Surprisingly, this sophisticated structure was designed and constructed in a little over a year by a group of KU graduate architecture students in the celebrated Studio 804 design-build program, founded by Dan Rockhill in 1995. Many of them had never picked up a hammer before the project began in the fall of 2013. “They’re great kids, but they don’t have a lot of life experience,” says Rockhill.“They get smart in a hurry.”
Built in 1908 of rusticated limestone, Marvin Hall has several classrooms, but none hold more than about 16 people. For years, architecture students traipsed across campus to other buildings for larger classes. Longtime dean John Gaunt (he stepped down earlier this year) dreamed of building an addition on a small site directly behind the school, and in 2004, he even made a rough sketch of a glass box with horizontal louvers. But, given the usual budgetary constraints, Gaunt’s plans seemed unlikely to go anywhere.
Meanwhile, after completing a string of sustainable houses in Lawrence and in Kansas City, Missouri, Rockhill and Studio 804 students began to design and build increasingly ambitious buildings, including two at KU: the 2011 Center for Design Research and the 2013 Ecohawks Research Facility.
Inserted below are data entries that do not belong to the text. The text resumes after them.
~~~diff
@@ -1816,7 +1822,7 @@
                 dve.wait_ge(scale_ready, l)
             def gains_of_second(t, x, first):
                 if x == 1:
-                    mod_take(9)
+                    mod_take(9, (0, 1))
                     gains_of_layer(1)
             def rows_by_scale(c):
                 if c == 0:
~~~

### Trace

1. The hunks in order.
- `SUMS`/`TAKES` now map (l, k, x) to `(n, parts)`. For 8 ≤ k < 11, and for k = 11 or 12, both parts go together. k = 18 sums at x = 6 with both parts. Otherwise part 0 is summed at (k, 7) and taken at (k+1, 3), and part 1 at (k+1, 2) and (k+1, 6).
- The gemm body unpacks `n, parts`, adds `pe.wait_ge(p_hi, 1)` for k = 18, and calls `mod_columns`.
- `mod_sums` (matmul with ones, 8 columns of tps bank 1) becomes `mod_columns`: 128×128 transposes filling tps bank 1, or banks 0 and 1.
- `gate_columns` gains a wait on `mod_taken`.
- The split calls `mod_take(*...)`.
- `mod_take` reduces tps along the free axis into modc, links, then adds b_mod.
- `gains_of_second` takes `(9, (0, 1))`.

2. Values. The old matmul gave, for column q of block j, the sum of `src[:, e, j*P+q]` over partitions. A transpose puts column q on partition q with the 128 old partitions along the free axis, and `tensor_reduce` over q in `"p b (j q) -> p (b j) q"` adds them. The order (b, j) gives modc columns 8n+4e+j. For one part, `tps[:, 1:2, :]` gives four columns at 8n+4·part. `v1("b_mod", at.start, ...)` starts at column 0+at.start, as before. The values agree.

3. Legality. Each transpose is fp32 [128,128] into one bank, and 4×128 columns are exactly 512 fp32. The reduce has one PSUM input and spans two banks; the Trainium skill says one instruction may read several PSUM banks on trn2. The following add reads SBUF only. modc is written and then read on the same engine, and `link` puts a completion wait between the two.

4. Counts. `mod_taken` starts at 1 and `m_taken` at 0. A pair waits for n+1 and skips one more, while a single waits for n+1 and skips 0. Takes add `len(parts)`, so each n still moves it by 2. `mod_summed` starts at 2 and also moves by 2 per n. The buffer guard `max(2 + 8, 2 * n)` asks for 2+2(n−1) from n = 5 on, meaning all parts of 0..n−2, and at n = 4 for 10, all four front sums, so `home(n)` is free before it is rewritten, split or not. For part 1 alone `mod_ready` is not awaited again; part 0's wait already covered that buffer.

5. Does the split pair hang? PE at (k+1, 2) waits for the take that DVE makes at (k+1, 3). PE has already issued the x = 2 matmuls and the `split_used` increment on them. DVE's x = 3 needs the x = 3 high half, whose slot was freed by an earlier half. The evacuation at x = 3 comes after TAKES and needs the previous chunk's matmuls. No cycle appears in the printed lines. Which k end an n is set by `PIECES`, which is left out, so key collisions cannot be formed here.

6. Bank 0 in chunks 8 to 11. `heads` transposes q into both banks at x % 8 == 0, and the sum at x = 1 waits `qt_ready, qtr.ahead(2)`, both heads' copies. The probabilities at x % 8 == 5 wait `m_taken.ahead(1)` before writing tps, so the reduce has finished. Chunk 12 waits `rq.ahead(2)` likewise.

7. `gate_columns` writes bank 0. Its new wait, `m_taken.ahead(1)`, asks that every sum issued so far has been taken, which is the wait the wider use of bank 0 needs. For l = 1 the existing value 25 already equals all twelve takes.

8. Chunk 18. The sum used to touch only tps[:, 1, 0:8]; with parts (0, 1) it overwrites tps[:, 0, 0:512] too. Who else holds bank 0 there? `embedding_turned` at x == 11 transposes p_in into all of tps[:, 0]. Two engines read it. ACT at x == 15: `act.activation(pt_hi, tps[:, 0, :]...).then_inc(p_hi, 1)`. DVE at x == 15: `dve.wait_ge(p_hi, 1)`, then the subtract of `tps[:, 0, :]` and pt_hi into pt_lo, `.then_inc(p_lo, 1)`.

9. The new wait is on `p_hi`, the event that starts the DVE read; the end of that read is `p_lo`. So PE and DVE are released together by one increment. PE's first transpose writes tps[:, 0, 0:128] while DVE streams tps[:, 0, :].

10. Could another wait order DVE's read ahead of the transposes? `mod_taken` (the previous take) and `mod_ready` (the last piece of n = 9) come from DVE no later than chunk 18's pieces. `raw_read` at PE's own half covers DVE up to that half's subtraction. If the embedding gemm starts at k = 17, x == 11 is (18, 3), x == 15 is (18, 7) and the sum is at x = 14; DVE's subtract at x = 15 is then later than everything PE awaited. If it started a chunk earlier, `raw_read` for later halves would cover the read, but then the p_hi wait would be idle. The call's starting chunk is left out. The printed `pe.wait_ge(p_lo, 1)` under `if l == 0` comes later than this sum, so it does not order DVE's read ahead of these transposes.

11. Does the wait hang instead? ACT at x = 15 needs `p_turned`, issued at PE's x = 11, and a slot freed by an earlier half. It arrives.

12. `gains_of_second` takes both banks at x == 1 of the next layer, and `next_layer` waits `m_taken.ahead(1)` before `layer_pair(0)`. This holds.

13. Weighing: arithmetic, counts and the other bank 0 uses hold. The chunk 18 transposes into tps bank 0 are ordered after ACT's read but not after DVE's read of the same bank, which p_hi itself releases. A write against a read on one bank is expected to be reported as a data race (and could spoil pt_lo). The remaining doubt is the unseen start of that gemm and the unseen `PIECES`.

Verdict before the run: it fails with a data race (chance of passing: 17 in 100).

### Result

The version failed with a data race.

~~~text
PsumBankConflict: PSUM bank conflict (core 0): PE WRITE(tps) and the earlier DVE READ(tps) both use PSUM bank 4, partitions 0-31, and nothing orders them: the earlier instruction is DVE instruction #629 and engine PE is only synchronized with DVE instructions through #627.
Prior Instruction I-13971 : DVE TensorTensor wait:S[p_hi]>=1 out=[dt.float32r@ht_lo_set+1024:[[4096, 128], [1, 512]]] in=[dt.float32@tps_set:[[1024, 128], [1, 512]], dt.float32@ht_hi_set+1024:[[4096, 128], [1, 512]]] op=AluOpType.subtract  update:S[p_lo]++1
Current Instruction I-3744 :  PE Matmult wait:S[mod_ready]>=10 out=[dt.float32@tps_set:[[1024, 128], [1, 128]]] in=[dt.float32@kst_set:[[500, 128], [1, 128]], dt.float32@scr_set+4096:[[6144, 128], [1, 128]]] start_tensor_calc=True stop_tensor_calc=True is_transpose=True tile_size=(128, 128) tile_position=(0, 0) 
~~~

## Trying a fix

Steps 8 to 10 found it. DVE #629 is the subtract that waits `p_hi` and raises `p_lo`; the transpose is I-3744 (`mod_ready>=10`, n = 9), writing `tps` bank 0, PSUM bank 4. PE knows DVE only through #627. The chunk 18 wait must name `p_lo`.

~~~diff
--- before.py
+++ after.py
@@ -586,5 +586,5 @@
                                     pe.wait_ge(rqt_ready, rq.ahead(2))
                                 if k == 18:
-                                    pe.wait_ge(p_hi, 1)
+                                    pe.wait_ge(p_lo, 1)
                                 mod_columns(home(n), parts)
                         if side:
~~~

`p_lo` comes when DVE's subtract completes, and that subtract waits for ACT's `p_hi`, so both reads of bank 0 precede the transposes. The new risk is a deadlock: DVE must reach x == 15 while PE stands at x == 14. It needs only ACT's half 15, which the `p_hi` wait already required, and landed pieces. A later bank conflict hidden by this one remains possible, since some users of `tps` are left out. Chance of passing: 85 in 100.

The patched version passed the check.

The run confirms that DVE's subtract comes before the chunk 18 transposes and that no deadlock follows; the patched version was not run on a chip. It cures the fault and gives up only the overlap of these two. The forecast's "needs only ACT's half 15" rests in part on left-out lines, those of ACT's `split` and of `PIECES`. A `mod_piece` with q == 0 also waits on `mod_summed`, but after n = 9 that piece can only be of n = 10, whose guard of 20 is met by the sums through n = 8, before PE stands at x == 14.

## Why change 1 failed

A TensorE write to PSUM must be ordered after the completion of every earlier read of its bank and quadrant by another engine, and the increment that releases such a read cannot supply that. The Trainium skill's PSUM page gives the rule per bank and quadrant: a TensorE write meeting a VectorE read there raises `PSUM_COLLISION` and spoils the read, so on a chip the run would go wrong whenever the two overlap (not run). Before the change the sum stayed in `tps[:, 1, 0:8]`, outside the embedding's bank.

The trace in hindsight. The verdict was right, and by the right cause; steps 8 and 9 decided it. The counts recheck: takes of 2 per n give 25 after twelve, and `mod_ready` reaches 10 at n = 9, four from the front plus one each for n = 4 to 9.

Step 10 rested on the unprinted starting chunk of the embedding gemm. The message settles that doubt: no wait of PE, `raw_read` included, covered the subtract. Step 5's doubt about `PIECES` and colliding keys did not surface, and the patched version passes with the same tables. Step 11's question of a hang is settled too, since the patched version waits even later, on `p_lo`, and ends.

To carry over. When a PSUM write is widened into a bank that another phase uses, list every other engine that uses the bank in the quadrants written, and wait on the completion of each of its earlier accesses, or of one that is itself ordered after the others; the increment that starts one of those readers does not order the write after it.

Both have been certified LEED Platinum.
Gaunt saw his opening. He knew if Studio 804 were to build the new hall, it would cost substantially less than if he hired a conventional contractor. After all, students work without salary, and Rockhill has a knack for procuring donated materials. Gaunt asked Rockhill, “Can you do this?” Without hesitation, he replied, “Yes.” According to Gaunt, who helped raise the necessary funds, the project’s final price was $1.5 million.
To make sure the project would stay on schedule, Rockhill initiated a “particularly cumbersome” approval process involving university committees and state agencies, a few months before the course was set to begin. Then, under Rockhill’s leadership, the studio’s 18 students fleshed out Gaunt’s concept to design a 3,000-square-foot glass-enclosed addition. When they broke ground in October 2013, they were immediately confronted with a century’s worth of buried infrastructure, much of it undocumented. “We had to pick through all of that by hand,” Rockhill says. “It was a little harrowing.”
For the next 10 months or so, Rockhill and his students worked six days a week constructing a building that combines cutting-edge technologies with a rustic heavy-timber frame. With the exception of some mechanical and electrical tasks, they did all the work themselves, from pouring concrete to installing 300-pound glass panels. The result is well designed and seems professionally built, hardly like a do-it-yourself affair.
The addition is elevated on concrete columns, in part because of an existing ground-level mechanical room. But the strategy also helps it rest delicately on the tight site, set against Marvin Hall’s sturdy rear facade. The entrance is through the older building’s jury room, which has been converted into a commons. Two window openings now frame glass doors; one leads to the auditorium, the other to a new jury room. Glue-laminated Douglas fir posts and beams evoke Marvin Hall’s own interior structure and create a turn-of-the-last-century warehouse feeling.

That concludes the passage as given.